As shown in Figures 1, 2 and 3, in which the smooth curves are calculated from the two-state model using the fitted parameters (Table 3), this model also produced a good fit to the data for the effects of PS on all four subunit combinations. The model provides an explanation for the different effects of PS on the agonist concentration-response curves for NR1/NR2A and NR1/NR2B receptors. In this type of model, an allosteric modulator is expected to influence both agonist potency and agonist efficacy, but one effect on the other may predominate. If an agonist has high efficacy to begin with, such that it is capable of activating nearly all receptors, then a positive allosteric modulator is predicted to primarily enhance the potency of that agonist, shifting its concentration-response curve to the left. In contrast, a positive allosteric modulator will primarily enhance the efficacy of a partial agonist.

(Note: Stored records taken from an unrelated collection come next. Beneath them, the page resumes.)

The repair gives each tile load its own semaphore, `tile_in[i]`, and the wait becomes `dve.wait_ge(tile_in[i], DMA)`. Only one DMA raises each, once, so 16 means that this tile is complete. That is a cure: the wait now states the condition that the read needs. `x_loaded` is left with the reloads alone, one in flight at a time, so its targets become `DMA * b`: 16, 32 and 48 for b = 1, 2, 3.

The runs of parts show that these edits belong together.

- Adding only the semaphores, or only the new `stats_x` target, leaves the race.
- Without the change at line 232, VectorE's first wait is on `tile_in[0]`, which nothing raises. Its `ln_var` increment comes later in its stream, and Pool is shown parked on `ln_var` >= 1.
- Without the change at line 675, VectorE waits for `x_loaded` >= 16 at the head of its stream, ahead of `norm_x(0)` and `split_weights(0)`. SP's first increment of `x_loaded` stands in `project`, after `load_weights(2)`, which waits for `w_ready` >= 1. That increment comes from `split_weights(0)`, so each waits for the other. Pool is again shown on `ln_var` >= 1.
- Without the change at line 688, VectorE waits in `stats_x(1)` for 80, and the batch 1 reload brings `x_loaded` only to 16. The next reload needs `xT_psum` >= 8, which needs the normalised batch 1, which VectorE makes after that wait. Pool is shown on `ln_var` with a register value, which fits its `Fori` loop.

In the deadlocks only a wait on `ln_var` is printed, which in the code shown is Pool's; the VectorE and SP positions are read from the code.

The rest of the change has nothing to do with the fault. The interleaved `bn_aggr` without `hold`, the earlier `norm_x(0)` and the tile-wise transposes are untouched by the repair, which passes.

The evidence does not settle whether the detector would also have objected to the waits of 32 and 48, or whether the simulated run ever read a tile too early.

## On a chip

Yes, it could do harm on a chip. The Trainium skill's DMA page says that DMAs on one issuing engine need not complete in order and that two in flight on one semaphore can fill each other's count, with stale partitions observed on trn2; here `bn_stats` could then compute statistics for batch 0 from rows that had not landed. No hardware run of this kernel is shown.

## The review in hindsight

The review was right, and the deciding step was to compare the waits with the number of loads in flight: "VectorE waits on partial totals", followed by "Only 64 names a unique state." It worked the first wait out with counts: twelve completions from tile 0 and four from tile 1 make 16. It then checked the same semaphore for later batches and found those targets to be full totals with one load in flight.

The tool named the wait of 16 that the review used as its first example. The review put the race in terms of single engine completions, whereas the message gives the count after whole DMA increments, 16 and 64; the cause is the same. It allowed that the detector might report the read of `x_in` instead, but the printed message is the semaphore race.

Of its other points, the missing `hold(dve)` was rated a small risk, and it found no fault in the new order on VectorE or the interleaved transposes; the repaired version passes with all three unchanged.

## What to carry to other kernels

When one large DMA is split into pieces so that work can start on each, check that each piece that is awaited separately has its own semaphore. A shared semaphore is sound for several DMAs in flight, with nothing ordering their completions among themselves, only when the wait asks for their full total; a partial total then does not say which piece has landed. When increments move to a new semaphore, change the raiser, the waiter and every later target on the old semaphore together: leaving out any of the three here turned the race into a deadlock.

Table 3. Parameters from fits of the two-state model to concentration response date in the presence and absence of PS
PS increases the efficacy of glutamate and glycine at NR1/NR2A receptors, but primarily increases the potency of glutamate and glycine at NR1/NR2B receptors, suggesting that glutamate and glycine have lower efficacy at NR1/NR2A than at NR1/NR2B receptors. As calculated from the fitted parameters (Table 3), saturating glutamate and glycine activate only 16% of NR1/NR2A receptors, but 88% of NR1/NR2B receptors. In contrast, NMDA has low efficacy at both NR1/NR2A and NR1/NR2B receptors, producing (at saturating glycine) 13 and 62% maximal activation, respectively, so PS enhances the efficacy of NMDA in both cases.

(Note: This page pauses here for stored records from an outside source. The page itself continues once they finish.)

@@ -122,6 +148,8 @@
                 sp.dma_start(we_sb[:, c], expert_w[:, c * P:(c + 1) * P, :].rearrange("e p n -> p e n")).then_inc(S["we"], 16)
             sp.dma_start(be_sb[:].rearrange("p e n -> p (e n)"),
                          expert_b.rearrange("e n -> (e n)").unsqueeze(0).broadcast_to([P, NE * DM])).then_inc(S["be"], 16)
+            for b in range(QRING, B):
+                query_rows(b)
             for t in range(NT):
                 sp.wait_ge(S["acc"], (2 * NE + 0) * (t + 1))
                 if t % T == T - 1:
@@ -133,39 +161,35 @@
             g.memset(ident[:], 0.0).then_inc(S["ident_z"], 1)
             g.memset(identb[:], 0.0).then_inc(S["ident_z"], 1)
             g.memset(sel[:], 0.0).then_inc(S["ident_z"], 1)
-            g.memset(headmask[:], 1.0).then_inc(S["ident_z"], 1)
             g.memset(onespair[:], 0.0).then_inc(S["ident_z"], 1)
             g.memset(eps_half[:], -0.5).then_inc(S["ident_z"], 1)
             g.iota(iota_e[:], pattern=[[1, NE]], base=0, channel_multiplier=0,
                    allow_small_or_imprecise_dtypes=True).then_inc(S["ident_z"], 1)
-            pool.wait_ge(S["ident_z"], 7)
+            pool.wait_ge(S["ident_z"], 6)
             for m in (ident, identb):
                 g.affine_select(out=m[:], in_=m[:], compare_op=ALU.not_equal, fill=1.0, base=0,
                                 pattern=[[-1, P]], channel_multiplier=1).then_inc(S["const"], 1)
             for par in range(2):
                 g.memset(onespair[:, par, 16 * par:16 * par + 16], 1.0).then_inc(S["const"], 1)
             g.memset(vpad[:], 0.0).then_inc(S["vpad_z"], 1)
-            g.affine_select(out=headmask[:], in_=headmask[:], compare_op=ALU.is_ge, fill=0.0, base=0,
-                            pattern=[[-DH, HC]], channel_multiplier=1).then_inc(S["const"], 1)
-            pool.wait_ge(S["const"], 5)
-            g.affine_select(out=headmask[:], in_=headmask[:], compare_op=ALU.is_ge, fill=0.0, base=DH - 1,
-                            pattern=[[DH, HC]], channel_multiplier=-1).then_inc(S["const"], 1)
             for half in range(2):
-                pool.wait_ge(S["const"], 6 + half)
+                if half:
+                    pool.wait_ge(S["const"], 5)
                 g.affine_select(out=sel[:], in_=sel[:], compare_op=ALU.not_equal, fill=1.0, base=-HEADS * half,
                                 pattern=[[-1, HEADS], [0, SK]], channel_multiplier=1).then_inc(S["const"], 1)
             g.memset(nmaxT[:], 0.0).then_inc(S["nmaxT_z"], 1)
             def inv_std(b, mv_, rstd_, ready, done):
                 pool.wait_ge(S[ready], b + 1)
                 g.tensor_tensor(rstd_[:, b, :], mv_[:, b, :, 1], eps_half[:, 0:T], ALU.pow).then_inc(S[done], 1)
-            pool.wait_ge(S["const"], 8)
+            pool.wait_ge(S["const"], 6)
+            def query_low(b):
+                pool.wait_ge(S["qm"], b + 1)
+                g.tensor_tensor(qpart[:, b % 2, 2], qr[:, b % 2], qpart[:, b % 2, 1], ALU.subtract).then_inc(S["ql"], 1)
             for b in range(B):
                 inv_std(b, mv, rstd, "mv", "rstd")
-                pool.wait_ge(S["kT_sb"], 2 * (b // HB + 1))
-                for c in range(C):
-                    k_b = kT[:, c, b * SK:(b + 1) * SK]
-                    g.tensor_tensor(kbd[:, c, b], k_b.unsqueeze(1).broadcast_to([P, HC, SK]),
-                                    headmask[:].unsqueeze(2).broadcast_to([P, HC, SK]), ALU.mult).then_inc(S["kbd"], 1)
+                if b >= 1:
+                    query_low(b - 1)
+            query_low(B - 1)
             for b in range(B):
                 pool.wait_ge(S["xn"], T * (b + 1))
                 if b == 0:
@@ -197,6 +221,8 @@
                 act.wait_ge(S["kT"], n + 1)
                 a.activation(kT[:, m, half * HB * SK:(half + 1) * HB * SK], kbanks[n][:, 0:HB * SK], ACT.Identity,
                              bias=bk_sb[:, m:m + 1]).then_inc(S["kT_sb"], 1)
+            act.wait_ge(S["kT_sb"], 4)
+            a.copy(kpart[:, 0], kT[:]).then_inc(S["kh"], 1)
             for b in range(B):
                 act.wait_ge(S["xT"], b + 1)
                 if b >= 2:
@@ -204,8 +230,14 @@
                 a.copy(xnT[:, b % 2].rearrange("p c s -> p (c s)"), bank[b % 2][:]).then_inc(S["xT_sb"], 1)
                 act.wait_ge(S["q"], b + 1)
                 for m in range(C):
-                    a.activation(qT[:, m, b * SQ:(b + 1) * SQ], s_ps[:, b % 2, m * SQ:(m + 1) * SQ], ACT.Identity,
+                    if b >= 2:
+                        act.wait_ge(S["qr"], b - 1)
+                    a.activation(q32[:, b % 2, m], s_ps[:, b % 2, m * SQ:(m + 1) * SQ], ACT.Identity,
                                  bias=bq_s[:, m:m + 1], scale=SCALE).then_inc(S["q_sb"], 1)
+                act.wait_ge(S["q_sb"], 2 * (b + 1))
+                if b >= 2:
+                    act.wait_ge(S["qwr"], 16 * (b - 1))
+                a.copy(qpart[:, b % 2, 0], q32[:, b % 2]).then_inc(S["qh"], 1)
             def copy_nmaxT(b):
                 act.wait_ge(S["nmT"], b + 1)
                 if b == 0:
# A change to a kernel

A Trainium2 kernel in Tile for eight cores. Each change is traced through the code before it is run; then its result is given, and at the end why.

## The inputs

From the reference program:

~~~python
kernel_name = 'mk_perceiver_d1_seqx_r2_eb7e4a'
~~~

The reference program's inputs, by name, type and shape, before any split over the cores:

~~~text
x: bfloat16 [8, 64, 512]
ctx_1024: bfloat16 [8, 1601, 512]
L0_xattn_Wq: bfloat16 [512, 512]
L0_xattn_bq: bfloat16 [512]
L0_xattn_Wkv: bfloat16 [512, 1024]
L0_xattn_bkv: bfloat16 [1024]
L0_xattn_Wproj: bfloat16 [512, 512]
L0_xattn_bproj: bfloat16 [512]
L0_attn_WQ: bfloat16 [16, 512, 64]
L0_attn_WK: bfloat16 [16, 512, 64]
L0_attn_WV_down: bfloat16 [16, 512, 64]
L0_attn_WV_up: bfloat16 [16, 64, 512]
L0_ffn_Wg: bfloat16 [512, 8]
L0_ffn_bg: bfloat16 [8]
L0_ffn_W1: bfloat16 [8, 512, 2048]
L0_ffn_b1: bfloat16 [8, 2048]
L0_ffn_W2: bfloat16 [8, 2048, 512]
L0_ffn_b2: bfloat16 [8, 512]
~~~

Conversely, the two-state model predicts that a negative allosteric modulator will primarily decrease the potency of a high-efficacy agonist, while decreasing the efficacy of a partial agonist. In the case of NR1/NR2C and NR1/NR2D receptors, the major effect of PS is a reduction in the efficacies of glutamate, NMDA, and glycine, suggesting that all of these agonists are relatively inefficient in activating NR1/NR2C and NR1/NR2D receptors. However, while the model produced a good fit to the data, it was not possible to obtain a unique set of parameter estimates (i.e. more than one set of values produced a good fit) for the NR1/NR2C or NR1/NR2D combinations, indicating that the information in the concentration-response data is not adequate to fully define all 10 parameters for the inhibitory effects of PS on these subunit combinations. Because the fits for NR1/NR2A and NR1/NR2B both yielded estimates of about 7×10−5 for M (the resting ratio of active to inactive receptors), the concentration response data for NR1/NRC and NR1/NR2D were fit with M fixed to this value, thereby reducing the number of free parameters (Table 3).
In contrast to the results obtained with PS, the two-state model was not able to adequately fit the 3α5βS concentration-response data for any subunit combination, suggesting that the mechanism of action of 3α5βS is different from that of PS.